WHAT THE TASK REQUIRES:
Using the listing below, report each line holding the string "slot".

STORED DATA:
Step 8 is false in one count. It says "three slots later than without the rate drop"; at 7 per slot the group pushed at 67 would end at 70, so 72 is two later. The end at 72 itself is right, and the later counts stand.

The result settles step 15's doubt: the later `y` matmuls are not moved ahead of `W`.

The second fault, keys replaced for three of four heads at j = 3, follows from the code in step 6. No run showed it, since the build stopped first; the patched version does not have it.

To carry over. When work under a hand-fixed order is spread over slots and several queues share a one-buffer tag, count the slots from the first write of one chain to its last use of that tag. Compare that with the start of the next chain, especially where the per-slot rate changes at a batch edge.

EXERCISE OUTPUT:
Step 8 is false in one count. It says "three slots later than without the rate drop"; at 7 per slot the group pushed at 67 would end at 70, so 72 is two later. The end at 72 itself is right, and the later counts stand.
To carry over. When work under a hand-fixed order is spread over slots and several queues share a one-buffer tag, count the slots from the first write of one chain to its last use of that tag. Compare that with the start of the next chain, especially where the per-slot rate changes at a batch edge.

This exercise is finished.